2. Making Predictions

def get_binance_url(symbol="BTCUSDT", interval="1m", limit=1000):
    return f"https://api.binance.com/api/v3/klines?symbol={symbol}&interval={interval}&limit={limit}"

@app.route("/inference/<string:token>")
def get_inference(token):
    token = token.upper()
    url = get_binance_url(symbol=token + "USDT")
    response = requests.get(url)
    
    if response.status_code == 200:
        data = response.json()
        df = pd.DataFrame(data, columns=[
            "open_time", "open", "high", "low", "close", "volume",
            "close_time", "quote_asset_volume", "number_of_trades",
            "taker_buy_base_asset_volume", "taker_buy_quote_asset_volume", "ignore"
        ])
        df["close"] = df["close"].astype(float)
        scaled_data = scaler.transform(df["close"].values.reshape(-1, 1))
        seq = torch.FloatTensor(scaled_data).view(1, -1, 1)
        
        with torch.no_grad():
            y_pred = model(seq)
        predicted_price = scaler.inverse_transform(y_pred.numpy())
        return Response(str(round(predicted_price.item(), 2)), status=200, mimetype='application/json')
    else:
        return Response("Failed to retrieve data", status=500, mimetype='application/json')
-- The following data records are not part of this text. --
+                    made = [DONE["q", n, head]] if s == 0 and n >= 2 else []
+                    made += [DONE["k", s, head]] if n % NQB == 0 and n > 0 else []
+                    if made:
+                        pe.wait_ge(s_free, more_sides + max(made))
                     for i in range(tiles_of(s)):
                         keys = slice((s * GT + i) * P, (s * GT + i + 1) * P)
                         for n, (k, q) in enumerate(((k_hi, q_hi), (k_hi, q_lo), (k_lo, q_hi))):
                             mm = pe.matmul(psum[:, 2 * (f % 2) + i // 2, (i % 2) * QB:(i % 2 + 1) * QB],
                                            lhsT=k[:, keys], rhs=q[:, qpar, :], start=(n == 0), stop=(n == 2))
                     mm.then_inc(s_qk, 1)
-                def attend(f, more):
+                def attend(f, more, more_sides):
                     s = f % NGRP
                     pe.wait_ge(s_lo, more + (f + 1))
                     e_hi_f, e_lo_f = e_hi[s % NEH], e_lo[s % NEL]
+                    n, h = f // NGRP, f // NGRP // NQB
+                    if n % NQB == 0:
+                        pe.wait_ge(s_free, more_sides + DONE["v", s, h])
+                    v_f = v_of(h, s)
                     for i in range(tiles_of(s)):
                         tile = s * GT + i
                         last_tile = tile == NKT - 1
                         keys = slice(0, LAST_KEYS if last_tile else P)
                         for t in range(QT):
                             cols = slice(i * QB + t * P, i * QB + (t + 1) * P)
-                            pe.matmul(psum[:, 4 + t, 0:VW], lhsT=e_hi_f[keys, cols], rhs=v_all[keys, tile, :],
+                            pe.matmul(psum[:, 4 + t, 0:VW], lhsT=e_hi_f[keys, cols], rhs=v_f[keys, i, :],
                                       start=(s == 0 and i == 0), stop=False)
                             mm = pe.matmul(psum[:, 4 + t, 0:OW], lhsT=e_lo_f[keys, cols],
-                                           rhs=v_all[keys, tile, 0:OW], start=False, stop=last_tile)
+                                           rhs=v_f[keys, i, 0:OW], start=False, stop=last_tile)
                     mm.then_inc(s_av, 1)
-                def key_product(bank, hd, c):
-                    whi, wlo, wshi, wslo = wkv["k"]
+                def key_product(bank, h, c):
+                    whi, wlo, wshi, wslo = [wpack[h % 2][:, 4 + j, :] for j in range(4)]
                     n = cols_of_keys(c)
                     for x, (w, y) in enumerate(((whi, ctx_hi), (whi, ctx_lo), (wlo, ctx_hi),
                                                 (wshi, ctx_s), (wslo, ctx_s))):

if __name__ == "__main__":
    app.run(host='0.0.0.0', port=8000)

3. Build and Run Your Worker Node:

docker compose up --build -d

Your Allora Worker Node is now ready to handle requests for real-time cryptocurrency price predictions.

Key Steps:

• Model Loading: The pre-trained model is loaded into memory when the Flask app starts.
• Data Fetching: Historical data is retrieved for the requested cryptocurrency.
• Inference: The BiRNN model processes the data and outputs a predicted price.
• Response: The prediction is returned as a JSON response.

Full Code Sample:

• Full Code Sample Model.py: https://github.com/0xtnpxsgt/Allora-Comprehensive-Guide/blob/main/birnn_model.py
• Full Code Sample App.py: https://github.com/0xtnpxsgt/Allora-Comprehensive-Guide/blob/main/app.py

Conclusion

This guide covers the entire process of building, training, and deploying a BiRNN model for cryptocurrency price prediction. By following the steps outlined here, you can develop a robust model capable of making real-time predictions, potentially providing valuable insights into market trends. Deep learning models like BiRNNs offer powerful tools for time series prediction, and with proper tuning and integration, they can be highly effective even in volatile markets like cryptocurrency.